Tidak mengejutkan, peningkatan kadar lipoxins dan Resolvins ditemukan di tubuh mereka. Studi manusia berlimpah tentang manfaat minyak ikan dalam mencegah atau meminimalkan efek dari sindrom metabolik. Berikut adalah beberapa cuplikan dari literatur terbaru: Omega-3 suplemen (1,24 gram / hari), bersama dengan rendah lemak, tinggi karbohidrat diet yang mengandung tambahan EPA / DHA sehingga total asupan EPA / DHA dari 1.400 mg / hari, dapat mengurangi prevalensi sindrom metabolik dengan lebih dari 20%. Suplemen harian menyediakan minimal 930 mg EPA dan 230 mg DHA meningkatkan fungsi pembuluh darah, berkontribusi untuk menurunkan tekanan darah pada obesitas patients.25,26 The setelah makan penurunan fungsi vaskular umum pada diabetes tipe 2 berkurang dengan suplemen harian 920 mg EPA dan 760 mg DHA.27 Low-dosis EPA (180 mg) dan DHA (120 mg) dicegah peningkatan trigliserida dalam kelompok patients.28 lansia Ketika lebih tinggi dosis (1.240 mg / hari) dari EPA dan DHA yang digunakan, efek ini ditambah, terutama selama periode kritis setelah makan. Mengkonsumsi 223 mg EPA dan 149 mg DHA bersama dengan 1,9 gram ALA (asam alfa-linolenat, berdasarkan tanaman omega-3) mengurangi risiko mematikan aritmia jantung 84% pada penderita diabetes yang pernah mengalami serangan jantung, risiko pasien obesitas meningkatkan sensitifitas insulin dan penurunan kadar insulin puasa mereka dengan hanya 540 mg EPA dan 360 mg DHA dari minyak ikan.
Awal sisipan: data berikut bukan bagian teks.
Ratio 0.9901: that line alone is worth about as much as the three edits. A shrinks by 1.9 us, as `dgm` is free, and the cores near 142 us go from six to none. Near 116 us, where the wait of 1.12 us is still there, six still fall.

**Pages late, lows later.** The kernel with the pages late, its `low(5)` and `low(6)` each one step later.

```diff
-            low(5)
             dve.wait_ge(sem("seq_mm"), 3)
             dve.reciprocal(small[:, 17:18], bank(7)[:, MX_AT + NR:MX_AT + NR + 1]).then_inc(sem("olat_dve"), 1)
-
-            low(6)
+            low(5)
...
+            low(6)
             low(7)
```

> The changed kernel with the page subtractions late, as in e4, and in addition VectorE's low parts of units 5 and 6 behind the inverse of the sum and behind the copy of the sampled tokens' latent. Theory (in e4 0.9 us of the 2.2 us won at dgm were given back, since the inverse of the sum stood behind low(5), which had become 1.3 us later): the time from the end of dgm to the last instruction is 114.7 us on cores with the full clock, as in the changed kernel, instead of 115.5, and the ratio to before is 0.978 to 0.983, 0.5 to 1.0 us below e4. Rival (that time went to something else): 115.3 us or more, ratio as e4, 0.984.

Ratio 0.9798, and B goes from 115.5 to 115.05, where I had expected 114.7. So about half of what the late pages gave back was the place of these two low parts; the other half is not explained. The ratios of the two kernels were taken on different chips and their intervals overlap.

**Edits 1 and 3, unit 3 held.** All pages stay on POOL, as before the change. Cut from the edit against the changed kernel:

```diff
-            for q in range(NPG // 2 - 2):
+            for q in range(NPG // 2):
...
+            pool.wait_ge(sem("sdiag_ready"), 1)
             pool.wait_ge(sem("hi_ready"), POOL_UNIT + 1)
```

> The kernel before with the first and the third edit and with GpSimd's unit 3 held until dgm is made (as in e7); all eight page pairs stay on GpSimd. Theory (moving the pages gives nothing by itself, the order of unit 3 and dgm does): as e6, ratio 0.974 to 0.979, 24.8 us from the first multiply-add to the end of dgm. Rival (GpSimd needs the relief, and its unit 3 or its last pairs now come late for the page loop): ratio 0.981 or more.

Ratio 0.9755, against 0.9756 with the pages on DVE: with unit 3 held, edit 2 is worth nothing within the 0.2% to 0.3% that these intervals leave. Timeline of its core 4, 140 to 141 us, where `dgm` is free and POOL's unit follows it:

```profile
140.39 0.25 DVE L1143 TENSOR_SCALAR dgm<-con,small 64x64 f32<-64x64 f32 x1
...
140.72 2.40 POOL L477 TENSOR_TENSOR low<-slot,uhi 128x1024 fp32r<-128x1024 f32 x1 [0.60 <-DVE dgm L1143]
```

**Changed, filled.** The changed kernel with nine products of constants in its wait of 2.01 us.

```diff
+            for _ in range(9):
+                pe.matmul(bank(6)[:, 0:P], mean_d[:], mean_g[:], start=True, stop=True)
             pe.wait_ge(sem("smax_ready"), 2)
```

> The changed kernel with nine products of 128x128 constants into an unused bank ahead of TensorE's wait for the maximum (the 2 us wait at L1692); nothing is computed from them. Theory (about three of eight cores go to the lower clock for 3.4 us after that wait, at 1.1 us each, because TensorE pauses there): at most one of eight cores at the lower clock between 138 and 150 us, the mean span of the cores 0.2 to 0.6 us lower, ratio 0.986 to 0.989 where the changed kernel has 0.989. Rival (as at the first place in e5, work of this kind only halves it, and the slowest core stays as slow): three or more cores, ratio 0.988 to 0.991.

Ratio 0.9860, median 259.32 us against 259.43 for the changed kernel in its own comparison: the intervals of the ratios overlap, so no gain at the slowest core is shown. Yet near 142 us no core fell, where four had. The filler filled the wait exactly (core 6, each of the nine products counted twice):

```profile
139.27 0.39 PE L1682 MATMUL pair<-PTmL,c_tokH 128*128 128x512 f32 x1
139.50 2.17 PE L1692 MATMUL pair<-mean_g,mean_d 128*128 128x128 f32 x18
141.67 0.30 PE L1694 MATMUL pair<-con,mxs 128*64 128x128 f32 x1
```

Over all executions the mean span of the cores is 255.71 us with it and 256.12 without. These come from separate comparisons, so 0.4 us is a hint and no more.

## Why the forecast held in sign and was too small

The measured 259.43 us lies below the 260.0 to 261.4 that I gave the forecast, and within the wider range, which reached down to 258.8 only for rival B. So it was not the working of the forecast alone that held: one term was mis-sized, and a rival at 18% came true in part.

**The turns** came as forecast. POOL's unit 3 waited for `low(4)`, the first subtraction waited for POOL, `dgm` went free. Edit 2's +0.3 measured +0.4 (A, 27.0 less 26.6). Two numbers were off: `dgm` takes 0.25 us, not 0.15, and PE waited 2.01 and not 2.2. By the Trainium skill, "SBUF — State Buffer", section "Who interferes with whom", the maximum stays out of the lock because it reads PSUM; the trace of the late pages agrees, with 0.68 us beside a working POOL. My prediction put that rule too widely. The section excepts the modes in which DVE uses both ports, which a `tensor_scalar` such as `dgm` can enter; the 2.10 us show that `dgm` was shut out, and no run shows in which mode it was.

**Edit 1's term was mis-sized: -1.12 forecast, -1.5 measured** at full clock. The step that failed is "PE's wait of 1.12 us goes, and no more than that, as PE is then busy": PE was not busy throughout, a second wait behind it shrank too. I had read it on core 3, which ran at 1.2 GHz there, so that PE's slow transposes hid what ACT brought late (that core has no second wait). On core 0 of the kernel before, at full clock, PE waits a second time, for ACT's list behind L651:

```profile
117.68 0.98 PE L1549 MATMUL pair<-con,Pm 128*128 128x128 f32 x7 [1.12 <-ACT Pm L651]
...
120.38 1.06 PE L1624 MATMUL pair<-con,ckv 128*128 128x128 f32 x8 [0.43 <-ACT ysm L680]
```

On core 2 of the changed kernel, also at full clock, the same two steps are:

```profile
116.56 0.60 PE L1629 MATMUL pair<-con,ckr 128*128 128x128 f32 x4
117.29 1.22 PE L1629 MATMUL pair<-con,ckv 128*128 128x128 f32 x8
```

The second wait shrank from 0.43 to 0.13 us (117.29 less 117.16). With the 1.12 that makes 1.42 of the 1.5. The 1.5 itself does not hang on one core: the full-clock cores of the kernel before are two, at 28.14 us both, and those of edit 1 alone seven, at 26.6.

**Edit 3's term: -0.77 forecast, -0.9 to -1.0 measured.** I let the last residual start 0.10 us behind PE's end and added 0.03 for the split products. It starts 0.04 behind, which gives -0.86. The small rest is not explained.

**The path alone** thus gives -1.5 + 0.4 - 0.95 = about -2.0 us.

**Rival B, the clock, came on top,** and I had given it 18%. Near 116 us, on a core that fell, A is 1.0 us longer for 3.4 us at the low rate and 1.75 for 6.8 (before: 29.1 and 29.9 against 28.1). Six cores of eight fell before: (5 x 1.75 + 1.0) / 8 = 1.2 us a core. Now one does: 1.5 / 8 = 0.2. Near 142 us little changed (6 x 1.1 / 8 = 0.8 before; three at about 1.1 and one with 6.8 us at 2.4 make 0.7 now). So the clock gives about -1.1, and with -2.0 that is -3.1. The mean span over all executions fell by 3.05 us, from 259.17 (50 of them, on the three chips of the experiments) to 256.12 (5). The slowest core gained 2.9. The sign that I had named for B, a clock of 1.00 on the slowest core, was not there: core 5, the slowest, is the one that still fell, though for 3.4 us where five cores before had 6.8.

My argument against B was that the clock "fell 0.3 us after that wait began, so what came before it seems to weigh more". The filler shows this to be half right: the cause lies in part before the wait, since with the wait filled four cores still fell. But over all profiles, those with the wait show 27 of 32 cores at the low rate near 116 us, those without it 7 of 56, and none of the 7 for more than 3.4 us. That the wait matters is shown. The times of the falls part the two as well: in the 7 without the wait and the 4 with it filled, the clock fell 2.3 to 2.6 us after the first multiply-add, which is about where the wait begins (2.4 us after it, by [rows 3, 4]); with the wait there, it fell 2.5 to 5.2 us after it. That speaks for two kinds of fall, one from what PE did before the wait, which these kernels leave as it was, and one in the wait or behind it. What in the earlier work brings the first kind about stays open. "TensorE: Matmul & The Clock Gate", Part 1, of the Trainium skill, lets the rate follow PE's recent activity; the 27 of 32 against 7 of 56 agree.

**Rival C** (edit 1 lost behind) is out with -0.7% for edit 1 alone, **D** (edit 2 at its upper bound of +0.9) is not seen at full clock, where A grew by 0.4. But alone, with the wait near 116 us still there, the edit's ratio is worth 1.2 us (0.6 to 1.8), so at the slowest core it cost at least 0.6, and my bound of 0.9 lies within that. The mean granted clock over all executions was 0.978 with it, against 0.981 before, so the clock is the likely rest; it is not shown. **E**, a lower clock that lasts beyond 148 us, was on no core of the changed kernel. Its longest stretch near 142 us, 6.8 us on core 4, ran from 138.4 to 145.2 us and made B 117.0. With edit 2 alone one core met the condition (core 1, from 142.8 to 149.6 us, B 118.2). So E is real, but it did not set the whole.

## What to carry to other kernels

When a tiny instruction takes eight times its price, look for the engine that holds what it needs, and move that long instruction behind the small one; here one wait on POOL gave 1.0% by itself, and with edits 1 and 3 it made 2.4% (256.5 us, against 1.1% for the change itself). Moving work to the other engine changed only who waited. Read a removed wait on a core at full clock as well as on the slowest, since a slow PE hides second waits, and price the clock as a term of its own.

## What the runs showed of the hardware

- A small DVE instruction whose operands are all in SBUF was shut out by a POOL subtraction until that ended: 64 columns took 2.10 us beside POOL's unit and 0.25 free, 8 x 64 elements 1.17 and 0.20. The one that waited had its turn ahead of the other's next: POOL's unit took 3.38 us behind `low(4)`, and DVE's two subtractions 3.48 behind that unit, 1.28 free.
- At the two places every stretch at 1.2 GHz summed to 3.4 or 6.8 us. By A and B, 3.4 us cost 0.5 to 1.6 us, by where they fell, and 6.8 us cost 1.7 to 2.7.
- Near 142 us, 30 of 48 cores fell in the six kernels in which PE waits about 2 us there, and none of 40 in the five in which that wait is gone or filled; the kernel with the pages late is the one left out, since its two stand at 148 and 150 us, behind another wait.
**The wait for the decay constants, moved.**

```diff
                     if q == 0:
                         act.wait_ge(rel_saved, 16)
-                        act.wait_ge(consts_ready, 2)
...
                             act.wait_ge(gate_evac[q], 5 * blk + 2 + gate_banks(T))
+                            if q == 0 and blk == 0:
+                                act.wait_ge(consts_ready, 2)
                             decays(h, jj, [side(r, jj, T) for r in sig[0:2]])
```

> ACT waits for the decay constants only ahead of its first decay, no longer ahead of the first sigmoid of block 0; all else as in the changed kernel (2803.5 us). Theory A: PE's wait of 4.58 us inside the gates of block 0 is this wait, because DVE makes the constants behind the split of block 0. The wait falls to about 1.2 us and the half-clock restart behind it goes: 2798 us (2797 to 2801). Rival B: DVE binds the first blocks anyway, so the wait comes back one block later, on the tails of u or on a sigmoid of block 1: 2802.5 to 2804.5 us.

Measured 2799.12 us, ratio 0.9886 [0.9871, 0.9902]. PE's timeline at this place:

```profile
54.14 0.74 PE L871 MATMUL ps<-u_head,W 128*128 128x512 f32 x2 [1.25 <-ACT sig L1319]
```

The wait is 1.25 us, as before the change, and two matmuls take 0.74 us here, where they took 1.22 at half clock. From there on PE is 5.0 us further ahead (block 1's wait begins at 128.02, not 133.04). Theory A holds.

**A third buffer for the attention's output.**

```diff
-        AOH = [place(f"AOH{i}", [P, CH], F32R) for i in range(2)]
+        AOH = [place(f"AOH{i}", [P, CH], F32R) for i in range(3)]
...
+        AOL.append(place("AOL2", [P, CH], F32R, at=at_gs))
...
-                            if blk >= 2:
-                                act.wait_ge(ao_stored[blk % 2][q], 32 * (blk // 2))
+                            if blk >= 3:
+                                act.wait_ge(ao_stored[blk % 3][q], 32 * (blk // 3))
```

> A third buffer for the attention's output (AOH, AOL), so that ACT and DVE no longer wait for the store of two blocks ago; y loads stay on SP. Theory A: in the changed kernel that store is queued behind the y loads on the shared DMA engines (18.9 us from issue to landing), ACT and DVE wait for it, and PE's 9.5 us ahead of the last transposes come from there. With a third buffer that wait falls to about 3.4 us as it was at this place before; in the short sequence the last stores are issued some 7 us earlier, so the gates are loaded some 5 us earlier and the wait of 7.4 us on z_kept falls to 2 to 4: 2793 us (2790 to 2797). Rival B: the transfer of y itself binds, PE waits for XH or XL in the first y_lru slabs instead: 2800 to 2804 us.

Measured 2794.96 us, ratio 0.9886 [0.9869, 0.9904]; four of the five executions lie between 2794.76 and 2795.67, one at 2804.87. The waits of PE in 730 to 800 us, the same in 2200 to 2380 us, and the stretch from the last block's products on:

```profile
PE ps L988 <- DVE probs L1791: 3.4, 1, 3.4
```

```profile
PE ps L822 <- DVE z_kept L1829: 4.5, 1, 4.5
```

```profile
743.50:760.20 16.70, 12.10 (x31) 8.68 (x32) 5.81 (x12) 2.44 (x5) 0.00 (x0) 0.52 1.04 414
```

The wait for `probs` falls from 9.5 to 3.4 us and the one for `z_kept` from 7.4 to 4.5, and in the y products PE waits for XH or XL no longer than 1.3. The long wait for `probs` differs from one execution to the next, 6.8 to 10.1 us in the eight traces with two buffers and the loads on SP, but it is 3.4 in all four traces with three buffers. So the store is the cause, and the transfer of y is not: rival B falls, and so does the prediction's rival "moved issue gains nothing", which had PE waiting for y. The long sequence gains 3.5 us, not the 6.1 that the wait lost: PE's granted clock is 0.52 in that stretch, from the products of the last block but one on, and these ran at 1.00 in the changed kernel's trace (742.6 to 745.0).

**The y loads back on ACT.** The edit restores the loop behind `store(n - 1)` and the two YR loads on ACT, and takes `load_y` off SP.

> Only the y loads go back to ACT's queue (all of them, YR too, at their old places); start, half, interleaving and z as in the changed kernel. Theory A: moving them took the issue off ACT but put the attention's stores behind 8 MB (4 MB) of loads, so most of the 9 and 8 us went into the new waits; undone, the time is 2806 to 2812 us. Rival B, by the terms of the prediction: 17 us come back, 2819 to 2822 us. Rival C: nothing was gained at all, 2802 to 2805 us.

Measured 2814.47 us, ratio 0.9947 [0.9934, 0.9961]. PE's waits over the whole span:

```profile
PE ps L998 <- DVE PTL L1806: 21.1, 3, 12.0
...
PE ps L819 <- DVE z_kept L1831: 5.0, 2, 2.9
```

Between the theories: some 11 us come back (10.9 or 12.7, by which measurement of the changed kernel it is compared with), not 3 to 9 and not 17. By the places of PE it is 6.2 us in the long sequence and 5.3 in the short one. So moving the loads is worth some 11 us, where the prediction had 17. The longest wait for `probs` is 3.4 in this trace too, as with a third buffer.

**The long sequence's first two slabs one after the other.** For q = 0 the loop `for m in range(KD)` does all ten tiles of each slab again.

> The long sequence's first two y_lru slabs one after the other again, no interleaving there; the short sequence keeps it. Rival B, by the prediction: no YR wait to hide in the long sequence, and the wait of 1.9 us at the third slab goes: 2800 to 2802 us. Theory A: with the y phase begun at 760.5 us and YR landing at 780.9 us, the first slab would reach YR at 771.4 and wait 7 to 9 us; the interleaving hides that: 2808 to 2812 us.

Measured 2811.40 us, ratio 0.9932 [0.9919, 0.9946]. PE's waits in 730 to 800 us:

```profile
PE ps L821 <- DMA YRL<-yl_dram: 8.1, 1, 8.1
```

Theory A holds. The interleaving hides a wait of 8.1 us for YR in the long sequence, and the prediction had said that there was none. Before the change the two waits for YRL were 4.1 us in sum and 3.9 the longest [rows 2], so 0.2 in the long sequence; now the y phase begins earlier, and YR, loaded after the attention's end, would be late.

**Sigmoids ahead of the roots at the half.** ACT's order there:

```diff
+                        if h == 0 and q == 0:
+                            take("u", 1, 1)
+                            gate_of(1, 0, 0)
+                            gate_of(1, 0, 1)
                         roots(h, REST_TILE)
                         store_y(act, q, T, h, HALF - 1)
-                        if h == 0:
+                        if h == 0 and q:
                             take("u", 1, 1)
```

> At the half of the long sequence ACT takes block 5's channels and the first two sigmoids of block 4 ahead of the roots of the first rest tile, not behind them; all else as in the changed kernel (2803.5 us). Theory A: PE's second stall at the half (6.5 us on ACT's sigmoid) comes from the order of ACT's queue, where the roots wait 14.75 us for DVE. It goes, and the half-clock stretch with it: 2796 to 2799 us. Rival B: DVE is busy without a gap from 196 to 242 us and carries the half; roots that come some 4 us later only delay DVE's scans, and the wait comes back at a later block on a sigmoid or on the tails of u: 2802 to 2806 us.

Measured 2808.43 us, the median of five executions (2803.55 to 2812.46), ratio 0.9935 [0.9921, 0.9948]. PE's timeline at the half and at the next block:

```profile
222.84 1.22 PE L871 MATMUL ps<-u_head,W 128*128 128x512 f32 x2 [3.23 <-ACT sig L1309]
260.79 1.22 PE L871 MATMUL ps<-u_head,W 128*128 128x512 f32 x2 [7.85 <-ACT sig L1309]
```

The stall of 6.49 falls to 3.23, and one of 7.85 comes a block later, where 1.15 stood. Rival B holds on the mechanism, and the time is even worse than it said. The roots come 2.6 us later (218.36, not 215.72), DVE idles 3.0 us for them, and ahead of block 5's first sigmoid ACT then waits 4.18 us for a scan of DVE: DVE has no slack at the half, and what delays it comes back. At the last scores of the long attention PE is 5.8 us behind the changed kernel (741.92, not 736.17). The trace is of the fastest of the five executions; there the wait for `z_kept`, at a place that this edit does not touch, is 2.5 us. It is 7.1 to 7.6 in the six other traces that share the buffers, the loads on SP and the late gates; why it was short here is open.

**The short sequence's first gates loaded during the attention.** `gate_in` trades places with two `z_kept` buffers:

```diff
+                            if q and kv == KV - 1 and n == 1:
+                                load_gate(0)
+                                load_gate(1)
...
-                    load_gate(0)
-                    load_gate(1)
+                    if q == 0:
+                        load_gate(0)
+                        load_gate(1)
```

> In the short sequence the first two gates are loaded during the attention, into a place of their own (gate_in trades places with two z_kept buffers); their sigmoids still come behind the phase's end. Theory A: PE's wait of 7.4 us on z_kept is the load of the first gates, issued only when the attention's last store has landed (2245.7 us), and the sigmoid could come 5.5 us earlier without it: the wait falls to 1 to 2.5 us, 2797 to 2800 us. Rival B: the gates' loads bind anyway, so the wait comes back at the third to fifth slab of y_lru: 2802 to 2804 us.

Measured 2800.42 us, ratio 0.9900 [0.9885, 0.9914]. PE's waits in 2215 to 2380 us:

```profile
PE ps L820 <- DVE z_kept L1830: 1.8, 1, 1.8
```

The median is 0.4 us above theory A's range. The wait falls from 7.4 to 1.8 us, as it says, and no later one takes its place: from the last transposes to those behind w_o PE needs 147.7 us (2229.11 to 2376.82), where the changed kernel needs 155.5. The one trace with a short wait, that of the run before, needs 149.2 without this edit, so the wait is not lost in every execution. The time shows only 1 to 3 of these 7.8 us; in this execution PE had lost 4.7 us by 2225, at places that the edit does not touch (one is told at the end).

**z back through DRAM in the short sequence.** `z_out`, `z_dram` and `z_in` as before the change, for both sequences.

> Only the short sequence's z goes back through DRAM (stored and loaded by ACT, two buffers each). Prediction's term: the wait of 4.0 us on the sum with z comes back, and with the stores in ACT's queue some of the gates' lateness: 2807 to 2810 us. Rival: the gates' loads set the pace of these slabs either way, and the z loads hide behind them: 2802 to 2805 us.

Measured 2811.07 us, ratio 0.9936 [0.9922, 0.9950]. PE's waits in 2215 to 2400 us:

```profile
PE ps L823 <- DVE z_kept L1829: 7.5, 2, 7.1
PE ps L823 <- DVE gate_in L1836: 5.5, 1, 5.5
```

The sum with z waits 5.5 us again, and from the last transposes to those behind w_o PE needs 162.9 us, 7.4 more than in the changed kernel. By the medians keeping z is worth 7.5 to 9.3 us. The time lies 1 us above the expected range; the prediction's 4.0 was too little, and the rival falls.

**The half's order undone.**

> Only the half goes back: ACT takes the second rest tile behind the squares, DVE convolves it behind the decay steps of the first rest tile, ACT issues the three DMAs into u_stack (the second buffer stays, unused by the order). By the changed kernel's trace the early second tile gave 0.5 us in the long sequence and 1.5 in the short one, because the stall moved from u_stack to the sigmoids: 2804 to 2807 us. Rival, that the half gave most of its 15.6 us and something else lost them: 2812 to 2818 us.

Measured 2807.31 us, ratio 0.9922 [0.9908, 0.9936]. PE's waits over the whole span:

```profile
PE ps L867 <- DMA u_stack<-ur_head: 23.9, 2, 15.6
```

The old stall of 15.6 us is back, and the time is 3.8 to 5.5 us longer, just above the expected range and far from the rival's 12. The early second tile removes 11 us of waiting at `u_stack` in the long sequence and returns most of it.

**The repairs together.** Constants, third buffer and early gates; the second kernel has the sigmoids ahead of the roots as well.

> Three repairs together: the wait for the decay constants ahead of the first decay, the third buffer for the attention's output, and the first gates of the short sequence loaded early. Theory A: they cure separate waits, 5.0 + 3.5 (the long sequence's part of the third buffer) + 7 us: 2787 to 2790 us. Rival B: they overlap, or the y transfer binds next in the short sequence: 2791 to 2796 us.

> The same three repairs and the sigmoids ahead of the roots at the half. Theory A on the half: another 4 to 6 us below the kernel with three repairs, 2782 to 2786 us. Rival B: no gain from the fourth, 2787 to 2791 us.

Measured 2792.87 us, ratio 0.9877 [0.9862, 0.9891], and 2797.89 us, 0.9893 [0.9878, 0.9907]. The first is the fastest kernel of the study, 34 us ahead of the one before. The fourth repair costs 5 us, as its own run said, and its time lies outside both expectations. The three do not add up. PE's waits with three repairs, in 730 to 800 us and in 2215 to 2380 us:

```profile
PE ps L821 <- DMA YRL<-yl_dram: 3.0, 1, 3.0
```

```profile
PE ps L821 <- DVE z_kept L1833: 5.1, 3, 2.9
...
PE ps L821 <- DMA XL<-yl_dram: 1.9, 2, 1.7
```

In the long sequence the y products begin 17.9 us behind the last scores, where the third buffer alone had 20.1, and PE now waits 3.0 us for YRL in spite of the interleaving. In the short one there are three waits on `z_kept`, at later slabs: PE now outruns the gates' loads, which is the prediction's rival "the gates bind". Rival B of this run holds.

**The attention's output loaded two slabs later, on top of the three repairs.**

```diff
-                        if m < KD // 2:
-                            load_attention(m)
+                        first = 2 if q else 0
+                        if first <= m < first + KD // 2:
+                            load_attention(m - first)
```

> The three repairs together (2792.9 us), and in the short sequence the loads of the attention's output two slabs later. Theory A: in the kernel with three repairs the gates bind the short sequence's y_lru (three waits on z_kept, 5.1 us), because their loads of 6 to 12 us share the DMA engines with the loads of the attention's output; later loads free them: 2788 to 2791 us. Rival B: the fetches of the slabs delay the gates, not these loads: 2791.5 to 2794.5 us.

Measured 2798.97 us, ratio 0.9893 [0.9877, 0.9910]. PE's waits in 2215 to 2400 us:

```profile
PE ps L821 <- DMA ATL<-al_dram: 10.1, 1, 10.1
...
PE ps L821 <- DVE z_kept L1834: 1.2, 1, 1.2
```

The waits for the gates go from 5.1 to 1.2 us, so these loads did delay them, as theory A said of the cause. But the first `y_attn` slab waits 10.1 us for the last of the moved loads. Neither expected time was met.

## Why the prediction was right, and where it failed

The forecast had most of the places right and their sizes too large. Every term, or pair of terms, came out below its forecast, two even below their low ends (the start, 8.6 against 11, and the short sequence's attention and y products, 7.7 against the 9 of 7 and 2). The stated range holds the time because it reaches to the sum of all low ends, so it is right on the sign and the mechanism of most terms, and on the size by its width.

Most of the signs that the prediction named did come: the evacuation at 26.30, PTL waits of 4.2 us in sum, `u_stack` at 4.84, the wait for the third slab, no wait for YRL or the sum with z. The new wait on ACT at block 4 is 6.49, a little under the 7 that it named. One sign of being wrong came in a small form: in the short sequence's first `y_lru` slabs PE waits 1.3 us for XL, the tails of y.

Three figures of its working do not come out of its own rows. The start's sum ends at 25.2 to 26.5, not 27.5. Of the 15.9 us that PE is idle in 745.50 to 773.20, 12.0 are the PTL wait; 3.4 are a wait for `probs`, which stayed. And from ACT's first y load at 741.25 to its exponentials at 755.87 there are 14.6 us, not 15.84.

Omega-3 suplemen dapat memperlambat atau mencegah perkembangan penyakit hati berlemak non-alkohol, umum ditemukan di sindrome metabolik APA YANG ANDA PERLU TAHU - OMEGA-3S: Adalah kunci dari pertarungan untuk menyelesaikan beberapa manfaat PERADANGAN. Minyak ikan lama dikaitkan dengan dampaknya pada penurunan sinyal peradangan oleh sitokin. Penemuan baru mengungkapkan bahwa omega-3 lemak dalam minyak ikan langsung memicu resolusi peradangan dan mempercepat penyembuhan awal. Molekul yang disebut lipoxins, Resolvins, dan protectins semuanya berasal dari, atau dihasilkan dalam menanggapi, omega-3 lemak. Kekurangan dalam molekul pro-resolusi telah diidentifikasi di sebagian besar kronis, penyakit terkait peradangan-penuaan. Penuaan itu sendiri menghasilkan kerugian total tubuh molekul mempromosikan kesehatan ini. Beberapa penelitian mengungkapkan bahwa suplementasi dengan minyak ikan yang kaya omega-3-meningkatkan produksi molekul pro-resolusi dan cepat membawa tubuh Anda kembali ke keadaan non-meradang. uji klinis manusia menunjukkan efek anti-peradangan dari suplemen minyak ikan dalam sindrom metabolik, penyakit jantung, penyakit paru-paru, kondisi neurodegenerative, dan kanker, dengan bukti tambahan yang mengalir di setiap hari. Minyak ikan tidak bisa lagi dianggap sebagai suplemen opsional; bukan, itu adalah harus dimiliki untuk pencegahan kondisi peradangan penuaan.

Terjawab 7 bulan lalu
Kau memiliki jawaban yang lebih baik?